Task item
Reproduce, exactly and in full, only the lines below from the one containing "The reference program's" through the one containing "L0_attn_Wd: float32 [4, 256, 256]".

Data shown
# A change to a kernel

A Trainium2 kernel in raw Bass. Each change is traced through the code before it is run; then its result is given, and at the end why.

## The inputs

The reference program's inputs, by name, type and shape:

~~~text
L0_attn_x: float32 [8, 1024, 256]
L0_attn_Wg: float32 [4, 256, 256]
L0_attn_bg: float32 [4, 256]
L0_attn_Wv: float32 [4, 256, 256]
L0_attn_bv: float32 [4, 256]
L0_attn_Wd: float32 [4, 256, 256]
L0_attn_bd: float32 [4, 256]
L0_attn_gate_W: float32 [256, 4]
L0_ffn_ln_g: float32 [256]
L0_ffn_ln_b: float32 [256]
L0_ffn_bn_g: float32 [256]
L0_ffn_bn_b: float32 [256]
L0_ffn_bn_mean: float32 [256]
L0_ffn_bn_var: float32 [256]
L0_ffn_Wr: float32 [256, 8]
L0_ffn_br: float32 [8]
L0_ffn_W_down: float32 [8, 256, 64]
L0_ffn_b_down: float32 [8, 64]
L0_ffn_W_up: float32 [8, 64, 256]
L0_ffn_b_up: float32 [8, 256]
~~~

---

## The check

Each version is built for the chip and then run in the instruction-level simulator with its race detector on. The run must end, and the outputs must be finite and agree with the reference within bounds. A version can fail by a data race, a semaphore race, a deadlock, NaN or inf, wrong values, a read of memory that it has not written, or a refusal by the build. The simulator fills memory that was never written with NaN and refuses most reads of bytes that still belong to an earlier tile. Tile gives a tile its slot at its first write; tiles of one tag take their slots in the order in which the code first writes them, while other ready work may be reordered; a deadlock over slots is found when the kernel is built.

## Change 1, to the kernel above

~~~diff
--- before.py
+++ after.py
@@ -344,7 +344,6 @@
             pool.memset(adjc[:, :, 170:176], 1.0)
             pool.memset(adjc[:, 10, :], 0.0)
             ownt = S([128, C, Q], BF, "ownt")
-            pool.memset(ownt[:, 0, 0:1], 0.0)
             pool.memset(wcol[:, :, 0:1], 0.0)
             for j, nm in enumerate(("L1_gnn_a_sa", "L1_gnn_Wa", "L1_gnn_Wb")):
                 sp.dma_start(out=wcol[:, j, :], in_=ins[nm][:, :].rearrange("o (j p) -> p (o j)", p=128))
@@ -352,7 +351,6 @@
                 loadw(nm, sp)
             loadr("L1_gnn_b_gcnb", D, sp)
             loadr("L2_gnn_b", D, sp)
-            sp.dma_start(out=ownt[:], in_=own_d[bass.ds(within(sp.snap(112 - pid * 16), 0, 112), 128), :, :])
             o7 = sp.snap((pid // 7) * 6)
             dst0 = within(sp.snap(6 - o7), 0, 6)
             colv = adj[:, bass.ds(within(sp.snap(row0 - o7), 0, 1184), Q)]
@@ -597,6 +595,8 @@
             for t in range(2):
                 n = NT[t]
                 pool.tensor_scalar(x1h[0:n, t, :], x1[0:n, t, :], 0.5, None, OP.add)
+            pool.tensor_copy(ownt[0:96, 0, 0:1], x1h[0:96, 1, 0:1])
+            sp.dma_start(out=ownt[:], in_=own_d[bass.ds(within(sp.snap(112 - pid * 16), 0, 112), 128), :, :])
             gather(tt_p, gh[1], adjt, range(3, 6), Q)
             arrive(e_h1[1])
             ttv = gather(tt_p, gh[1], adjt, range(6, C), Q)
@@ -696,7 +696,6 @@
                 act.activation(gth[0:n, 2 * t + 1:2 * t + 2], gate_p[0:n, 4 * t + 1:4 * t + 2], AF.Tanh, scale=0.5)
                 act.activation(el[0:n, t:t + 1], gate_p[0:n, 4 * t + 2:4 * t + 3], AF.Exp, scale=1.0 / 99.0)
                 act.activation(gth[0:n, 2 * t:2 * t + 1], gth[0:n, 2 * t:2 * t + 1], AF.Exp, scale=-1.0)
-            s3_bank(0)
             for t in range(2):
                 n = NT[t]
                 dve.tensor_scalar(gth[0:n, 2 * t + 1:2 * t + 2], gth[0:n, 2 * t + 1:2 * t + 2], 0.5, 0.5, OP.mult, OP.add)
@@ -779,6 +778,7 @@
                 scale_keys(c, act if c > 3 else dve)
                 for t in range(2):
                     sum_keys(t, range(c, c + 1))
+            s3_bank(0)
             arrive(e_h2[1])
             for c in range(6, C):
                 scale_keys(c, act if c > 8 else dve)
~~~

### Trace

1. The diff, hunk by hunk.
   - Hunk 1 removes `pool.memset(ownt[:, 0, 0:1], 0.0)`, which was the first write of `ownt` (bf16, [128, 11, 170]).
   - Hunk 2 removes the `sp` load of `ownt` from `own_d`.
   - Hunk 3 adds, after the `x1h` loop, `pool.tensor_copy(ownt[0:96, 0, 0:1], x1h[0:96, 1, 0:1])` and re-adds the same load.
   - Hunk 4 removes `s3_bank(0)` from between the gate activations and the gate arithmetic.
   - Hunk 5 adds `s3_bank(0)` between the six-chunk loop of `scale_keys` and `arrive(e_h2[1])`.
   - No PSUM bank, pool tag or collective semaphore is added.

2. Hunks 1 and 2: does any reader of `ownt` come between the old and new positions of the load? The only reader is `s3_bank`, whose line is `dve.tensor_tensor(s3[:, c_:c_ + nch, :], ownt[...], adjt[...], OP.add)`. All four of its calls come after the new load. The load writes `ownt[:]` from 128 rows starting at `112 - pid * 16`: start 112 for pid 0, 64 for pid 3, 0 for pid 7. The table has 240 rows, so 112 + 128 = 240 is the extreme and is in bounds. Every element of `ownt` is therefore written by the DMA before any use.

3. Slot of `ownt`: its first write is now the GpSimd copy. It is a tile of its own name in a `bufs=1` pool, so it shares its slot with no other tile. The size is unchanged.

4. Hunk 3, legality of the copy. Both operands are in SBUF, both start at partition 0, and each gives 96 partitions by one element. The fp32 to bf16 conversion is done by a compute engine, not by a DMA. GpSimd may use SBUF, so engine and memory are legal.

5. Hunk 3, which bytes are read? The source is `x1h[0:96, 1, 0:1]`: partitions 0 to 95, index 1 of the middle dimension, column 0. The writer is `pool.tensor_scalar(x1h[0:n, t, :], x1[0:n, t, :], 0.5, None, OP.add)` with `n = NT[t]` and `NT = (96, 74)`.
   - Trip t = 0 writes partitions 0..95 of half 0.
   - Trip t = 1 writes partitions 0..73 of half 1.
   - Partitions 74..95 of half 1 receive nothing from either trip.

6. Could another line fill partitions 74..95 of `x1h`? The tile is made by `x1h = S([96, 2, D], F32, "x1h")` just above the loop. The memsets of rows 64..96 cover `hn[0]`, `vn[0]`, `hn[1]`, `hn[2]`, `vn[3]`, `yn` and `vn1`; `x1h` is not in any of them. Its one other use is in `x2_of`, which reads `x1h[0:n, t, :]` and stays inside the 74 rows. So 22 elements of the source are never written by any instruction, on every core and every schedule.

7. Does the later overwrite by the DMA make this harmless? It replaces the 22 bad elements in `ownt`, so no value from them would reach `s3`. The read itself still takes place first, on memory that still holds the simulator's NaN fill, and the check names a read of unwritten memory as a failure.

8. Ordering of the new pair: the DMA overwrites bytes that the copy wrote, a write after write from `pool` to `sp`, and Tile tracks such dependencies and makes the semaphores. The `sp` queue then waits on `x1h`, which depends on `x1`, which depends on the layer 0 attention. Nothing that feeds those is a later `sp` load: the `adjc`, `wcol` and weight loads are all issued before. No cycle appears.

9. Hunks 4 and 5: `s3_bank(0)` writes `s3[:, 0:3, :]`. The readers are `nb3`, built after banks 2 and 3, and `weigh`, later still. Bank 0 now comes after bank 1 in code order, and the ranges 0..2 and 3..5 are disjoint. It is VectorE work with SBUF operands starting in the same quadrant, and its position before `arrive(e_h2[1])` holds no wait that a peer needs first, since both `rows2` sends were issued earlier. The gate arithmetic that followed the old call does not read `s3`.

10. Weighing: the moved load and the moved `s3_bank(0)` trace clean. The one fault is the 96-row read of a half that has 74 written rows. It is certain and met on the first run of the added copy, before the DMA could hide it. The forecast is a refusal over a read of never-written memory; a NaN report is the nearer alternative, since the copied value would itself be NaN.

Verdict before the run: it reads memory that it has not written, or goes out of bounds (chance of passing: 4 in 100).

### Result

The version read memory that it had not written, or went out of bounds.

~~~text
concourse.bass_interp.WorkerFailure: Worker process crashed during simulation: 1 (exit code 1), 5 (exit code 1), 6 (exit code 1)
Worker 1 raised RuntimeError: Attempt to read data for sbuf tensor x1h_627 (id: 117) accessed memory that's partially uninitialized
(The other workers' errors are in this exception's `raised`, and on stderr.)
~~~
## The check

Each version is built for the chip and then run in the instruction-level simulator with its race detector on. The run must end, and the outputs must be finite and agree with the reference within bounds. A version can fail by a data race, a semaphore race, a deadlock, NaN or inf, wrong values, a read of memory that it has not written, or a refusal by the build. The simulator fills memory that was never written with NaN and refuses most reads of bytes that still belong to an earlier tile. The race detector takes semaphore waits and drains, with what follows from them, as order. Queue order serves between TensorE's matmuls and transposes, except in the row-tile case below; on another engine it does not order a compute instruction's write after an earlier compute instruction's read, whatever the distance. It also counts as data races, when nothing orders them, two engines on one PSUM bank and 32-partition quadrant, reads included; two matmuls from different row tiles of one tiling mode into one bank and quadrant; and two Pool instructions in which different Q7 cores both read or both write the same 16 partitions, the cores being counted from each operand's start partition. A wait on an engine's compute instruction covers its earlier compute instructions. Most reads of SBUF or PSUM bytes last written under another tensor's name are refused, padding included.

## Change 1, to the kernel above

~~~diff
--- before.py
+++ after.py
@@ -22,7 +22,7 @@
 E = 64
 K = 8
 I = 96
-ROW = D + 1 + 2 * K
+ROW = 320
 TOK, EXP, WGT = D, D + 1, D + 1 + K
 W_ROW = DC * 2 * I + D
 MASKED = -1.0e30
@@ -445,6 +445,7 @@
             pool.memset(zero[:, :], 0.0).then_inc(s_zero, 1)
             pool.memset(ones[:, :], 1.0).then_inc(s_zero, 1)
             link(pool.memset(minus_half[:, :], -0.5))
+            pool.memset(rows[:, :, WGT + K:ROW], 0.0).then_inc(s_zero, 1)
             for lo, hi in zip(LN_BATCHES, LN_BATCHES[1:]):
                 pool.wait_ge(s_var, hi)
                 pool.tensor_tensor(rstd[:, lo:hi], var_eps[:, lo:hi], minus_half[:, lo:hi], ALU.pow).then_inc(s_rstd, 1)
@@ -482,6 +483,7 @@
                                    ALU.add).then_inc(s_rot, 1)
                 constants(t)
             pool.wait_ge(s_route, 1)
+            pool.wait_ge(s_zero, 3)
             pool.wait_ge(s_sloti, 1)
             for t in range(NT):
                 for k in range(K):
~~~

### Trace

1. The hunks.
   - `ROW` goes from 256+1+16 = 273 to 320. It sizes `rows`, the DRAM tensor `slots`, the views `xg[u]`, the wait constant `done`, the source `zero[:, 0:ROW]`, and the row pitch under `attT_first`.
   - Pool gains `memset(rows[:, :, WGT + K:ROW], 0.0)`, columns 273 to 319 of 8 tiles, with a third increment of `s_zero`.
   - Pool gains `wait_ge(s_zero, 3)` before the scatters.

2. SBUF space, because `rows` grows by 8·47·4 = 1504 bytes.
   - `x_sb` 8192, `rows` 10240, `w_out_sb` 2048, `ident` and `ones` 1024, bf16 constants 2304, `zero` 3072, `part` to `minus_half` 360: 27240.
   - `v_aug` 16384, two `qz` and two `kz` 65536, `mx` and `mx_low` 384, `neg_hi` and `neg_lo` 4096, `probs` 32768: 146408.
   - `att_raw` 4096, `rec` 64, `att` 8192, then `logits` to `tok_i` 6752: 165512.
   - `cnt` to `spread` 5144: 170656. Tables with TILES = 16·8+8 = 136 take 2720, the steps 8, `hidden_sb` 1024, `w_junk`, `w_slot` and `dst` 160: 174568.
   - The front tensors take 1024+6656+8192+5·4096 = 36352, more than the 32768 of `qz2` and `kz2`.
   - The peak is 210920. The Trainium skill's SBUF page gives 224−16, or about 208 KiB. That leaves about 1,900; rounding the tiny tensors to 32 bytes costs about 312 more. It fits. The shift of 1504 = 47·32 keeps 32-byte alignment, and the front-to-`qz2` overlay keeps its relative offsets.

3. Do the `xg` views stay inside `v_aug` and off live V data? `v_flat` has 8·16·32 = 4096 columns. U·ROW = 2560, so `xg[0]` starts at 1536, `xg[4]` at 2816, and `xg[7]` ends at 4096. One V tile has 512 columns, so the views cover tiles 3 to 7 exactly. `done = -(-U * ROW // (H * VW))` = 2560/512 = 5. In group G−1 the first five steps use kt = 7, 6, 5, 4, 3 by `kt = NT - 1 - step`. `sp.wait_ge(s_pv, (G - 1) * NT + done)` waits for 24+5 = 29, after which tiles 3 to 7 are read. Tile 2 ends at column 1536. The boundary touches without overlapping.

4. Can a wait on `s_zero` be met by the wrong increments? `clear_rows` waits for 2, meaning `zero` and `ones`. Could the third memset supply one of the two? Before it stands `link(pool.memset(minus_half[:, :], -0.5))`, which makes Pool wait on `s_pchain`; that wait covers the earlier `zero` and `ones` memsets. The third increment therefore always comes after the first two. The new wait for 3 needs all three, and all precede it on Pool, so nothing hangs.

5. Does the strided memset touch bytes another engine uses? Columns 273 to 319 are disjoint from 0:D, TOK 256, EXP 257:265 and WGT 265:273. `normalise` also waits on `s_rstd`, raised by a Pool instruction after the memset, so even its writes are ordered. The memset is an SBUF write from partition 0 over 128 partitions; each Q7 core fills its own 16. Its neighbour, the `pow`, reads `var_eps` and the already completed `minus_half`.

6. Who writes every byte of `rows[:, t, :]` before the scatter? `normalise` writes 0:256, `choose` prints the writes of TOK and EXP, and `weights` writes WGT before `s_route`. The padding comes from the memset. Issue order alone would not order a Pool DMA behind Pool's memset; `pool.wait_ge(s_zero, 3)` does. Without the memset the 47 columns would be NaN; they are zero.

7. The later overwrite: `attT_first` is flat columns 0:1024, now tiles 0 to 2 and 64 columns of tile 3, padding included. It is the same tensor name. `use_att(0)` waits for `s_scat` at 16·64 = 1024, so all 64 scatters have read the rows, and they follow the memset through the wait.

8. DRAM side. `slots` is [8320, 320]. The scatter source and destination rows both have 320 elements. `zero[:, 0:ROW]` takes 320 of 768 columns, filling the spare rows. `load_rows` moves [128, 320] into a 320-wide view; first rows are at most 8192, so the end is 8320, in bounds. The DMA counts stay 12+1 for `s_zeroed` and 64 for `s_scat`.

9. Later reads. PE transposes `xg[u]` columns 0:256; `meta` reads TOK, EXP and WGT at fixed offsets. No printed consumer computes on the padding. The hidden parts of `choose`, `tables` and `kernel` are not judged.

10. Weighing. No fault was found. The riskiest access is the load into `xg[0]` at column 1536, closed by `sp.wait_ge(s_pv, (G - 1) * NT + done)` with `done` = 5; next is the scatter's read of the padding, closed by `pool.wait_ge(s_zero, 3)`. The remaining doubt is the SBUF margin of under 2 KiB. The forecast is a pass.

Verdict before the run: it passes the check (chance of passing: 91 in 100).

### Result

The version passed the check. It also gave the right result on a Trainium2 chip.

Reply
The reference program's inputs, by name, type and shape:

~~~text
L0_attn_x: float32 [8, 1024, 256]
L0_attn_Wg: float32 [4, 256, 256]
L0_attn_bg: float32 [4, 256]
L0_attn_Wv: float32 [4, 256, 256]
L0_attn_bv: float32 [4, 256]
L0_attn_Wd: float32 [4, 256, 256]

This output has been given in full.